■ WHAT IS EXPECTED: Scan the data below and copy each line where "added" occurs.
[INFORMATION Boundary: Start]
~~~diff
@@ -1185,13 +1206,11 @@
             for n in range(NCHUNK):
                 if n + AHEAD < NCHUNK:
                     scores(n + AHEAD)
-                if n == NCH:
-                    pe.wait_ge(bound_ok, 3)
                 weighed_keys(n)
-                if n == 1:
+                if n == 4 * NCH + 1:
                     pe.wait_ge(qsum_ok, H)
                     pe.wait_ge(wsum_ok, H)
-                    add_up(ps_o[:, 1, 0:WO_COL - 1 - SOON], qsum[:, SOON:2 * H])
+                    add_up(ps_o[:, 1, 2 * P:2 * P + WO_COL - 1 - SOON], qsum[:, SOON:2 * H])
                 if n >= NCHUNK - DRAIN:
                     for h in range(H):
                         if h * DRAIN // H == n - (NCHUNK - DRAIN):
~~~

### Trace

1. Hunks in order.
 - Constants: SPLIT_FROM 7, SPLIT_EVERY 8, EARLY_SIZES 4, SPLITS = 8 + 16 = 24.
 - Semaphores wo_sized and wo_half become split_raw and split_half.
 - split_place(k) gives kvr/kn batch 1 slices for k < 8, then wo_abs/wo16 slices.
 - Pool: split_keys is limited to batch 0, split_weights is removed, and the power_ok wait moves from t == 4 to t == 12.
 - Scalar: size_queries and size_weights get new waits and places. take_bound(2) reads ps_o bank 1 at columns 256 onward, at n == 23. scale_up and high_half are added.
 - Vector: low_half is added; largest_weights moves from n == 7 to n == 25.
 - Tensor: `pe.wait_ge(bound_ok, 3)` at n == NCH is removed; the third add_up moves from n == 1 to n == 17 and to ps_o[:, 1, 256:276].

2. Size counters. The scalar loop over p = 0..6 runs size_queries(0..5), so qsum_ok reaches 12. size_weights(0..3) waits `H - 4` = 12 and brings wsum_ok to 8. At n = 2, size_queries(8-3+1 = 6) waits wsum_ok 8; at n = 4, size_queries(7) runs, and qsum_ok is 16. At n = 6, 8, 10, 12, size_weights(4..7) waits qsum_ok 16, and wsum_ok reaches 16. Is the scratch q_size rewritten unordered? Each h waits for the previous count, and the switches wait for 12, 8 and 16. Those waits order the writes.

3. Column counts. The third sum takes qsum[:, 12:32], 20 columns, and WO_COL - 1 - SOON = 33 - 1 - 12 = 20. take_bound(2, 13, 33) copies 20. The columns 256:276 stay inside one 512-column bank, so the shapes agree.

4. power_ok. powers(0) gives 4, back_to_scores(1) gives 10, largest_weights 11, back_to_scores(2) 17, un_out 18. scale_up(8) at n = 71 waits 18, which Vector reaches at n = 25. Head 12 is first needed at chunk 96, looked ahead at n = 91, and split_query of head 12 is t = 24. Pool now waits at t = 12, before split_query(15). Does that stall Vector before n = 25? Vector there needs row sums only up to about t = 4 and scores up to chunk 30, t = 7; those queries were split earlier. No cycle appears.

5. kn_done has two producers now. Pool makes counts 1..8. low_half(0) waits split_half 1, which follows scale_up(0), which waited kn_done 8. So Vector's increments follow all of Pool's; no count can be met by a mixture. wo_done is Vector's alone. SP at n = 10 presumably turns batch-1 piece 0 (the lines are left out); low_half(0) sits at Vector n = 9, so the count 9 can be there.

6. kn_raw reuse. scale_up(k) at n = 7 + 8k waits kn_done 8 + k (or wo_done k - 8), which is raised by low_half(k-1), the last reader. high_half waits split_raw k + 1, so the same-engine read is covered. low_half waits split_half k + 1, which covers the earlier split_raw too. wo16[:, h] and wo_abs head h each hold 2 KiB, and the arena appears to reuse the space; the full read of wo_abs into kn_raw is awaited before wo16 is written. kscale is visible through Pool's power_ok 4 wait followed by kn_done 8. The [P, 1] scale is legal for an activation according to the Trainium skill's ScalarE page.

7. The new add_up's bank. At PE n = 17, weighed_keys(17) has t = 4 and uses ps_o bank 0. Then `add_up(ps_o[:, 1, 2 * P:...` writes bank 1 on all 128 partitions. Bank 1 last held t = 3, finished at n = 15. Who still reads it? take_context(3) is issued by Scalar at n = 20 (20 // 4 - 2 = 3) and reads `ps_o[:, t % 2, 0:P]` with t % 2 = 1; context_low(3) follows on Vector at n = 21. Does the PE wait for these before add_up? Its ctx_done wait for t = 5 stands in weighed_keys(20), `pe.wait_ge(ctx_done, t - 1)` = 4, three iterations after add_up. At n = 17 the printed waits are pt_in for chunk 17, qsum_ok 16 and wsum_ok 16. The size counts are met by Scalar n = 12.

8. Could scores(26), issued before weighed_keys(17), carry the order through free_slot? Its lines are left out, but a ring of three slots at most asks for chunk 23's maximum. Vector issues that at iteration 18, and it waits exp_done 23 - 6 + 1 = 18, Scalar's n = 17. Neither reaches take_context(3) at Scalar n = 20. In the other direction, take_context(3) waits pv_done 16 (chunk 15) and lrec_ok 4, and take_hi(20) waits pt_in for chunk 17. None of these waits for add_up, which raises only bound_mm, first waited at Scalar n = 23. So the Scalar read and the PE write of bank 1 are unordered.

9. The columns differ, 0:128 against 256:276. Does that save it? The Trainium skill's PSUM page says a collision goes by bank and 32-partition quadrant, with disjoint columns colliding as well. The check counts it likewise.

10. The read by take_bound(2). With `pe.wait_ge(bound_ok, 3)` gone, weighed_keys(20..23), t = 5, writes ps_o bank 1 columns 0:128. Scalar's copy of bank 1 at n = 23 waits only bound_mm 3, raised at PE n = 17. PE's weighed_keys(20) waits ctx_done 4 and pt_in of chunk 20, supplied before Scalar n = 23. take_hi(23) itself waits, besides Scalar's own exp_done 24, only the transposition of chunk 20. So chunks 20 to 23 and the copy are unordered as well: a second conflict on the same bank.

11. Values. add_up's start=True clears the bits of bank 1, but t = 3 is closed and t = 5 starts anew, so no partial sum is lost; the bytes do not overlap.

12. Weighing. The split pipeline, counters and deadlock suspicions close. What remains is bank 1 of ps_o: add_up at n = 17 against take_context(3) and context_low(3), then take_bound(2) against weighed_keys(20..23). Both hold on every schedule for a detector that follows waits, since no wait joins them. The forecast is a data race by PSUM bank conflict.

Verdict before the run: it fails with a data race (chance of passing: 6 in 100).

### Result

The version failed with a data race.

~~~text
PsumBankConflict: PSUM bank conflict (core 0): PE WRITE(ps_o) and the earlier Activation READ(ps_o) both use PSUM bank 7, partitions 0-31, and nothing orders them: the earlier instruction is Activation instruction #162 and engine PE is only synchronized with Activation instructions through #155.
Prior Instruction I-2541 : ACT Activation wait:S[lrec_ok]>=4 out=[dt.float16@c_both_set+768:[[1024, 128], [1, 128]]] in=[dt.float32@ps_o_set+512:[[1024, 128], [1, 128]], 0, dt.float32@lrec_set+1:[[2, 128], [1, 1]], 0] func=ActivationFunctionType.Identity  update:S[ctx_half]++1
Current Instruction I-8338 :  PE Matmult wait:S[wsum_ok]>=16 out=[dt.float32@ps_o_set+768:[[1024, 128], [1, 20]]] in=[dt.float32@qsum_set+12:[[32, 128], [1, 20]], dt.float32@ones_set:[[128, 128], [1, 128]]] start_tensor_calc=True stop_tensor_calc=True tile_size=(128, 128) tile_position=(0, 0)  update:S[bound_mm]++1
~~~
[INFORMATION Boundary: End]
■ EXPECTED ANSWER:
 - Scalar: size_queries and size_weights get new waits and places. take_bound(2) reads ps_o bank 1 at columns 256 onward, at n == 23. scale_up and high_half are added.
 - Vector: low_half is added; largest_weights moves from n == 7 to n == 25.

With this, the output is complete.